Volumetrics is a weight-loss diet designed by Dr. Barbara Rolls, who teaches nutrition at Pennsylvania State University. This dietary approach allows patients to eat satisfying amounts of food while controlling calories and meeting nutrition requirements.

The types of food emphasized in this program are high in water content, and fiber, such as fruits and vegetables, which allows patients to eat satisfying volumes of food without eating lots of calories. This follows the principal of energy density. Briefly, the amount of calories per gram of food is the energy density of that food. The higher the energy density of food, the more calories per gram of food. So patients design meals with lower energy density foods; thus, they eat more yet consume fewer calories. Fiber has a very low energy density and can also be added to food to lower the energy density. Fat is the most energy-dense food and increases calories dramatically and should be avoided as much as possible. Several large population-based studies have shown that higher energy dense foods tend to be positively correlated to increases in patients' body weights.

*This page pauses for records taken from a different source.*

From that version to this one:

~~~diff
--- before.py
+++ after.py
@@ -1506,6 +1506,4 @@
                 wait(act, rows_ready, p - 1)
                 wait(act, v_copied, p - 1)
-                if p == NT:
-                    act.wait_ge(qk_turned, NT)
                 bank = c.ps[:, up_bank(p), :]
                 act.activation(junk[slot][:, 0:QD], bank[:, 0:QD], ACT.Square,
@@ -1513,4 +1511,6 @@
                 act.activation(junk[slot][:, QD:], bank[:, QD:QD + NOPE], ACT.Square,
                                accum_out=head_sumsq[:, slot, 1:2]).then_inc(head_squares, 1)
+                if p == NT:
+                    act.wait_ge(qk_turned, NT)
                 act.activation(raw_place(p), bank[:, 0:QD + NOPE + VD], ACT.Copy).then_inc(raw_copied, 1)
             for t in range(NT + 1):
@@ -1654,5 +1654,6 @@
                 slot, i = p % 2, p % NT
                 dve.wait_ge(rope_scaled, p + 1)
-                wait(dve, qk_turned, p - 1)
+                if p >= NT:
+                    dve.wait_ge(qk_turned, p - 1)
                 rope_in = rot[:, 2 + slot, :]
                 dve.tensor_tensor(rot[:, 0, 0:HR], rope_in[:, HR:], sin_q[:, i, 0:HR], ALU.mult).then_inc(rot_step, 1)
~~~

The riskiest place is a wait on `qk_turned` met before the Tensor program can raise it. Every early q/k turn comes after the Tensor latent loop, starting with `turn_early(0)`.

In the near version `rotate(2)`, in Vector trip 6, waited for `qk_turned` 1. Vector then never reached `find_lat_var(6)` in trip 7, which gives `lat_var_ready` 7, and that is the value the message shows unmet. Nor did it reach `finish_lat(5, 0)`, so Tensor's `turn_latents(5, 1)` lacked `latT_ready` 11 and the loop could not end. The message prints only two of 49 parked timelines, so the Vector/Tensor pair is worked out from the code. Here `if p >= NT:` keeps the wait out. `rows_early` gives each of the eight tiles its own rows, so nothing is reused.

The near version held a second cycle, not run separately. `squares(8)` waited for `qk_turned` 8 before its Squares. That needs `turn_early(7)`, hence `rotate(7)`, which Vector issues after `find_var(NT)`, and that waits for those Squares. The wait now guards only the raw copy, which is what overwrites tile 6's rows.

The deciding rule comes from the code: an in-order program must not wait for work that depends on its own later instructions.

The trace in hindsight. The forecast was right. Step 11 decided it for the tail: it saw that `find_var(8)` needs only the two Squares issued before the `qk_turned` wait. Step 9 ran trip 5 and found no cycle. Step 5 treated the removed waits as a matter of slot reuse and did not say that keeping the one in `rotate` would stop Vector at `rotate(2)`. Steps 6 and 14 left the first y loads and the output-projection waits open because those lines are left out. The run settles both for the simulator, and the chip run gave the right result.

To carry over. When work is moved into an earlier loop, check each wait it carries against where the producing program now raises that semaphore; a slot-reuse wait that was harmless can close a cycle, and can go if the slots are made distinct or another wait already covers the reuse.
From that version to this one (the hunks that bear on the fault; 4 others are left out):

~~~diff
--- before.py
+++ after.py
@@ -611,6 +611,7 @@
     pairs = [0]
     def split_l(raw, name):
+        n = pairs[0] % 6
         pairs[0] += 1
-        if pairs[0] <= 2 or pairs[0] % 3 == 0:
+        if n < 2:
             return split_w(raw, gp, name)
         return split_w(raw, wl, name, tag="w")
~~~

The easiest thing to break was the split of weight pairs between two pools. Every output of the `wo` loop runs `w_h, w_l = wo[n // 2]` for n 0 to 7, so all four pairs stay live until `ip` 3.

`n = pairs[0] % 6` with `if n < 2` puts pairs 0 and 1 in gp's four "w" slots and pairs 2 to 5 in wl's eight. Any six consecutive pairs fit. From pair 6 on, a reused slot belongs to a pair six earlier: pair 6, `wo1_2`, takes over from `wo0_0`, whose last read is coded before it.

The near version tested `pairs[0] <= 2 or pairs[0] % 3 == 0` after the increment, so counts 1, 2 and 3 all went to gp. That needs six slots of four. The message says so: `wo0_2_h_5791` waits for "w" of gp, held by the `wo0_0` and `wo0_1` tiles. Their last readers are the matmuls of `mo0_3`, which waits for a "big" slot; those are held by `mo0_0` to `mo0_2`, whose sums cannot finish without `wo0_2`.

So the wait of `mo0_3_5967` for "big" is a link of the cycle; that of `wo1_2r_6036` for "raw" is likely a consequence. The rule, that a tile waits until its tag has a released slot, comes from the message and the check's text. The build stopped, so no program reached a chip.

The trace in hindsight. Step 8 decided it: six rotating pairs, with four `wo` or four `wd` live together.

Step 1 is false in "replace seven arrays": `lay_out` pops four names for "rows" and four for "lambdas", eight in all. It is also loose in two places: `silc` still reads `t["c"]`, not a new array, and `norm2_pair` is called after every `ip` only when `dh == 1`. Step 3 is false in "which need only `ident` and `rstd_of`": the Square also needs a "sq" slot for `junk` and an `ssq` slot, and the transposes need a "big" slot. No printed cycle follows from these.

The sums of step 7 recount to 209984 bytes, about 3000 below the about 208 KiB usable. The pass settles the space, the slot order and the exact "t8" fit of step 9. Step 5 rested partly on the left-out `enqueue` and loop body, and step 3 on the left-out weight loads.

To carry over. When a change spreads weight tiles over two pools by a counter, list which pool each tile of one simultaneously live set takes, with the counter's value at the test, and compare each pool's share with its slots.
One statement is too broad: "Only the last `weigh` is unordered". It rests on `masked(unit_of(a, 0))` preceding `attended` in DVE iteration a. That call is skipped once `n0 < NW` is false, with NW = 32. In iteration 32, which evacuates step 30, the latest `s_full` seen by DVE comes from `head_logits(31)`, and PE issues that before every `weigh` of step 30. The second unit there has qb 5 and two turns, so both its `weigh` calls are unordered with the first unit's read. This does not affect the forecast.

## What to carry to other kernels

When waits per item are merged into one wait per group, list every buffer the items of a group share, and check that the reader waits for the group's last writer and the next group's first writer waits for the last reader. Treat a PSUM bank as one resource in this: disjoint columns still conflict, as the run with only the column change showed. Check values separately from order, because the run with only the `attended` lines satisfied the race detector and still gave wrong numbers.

Another principal of volumetrics relies on the fact that most people eat the same amount of food by weight day in day out. Additionally, if you eat less food by weight one day, you tend to make that up the next day by eating more food by weight. Therefore, if you lower the energy density of food and eat the same weight of food, you will lose weight. Amazingly, because people eat according to weight, lower calorie foods can bring patients as much satiety as foods with higher energy density.

To teach these principals to patients, Dr. Rolls breaks down food into four categories: Category 1, very low energy-dense foods—energy density less than 0.6; Category 2, low energy-dense foods—energy density between 0.6–1.5; Category 3, medium energy-dense foods—energy density between 1.5–4.0; Category 4, high energy-dense foods—energy density between 4–9.0. Patients need to consume as much as possible of categories 1 and 2 and limit 3 and 4.

The volumetrics approach to a meal not only works by satisfying the patient's need to have a certain weight of food, but it also satisfies the mind by thinking you are eating a normal-sized meal. The bigger the meal, the longer it lasts, thus sending more sensory signals to your brain. Additionally, the larger volume activates more stretch receptors in the stomach, thus increasing satiety.

The principals of volumetrics are classically shown in the casserole experiment. Patients were invited to eat one of three choices: the first was a vegetable-and-rice casserole alone, the second was the same casserole served alongside a 10-ounce glass of water, and the third was a soup made by cooking the water and casserole together. Then researchers measured the quantity of lunch eaten a few minutes later. Compared with intake of the casserole alone, water consumed as a beverage with the casserole provided no additional reduction in lunch intake, whereas incorporating water into the casserole (to make soup) resulted in a 100-calorie reduction in later intake.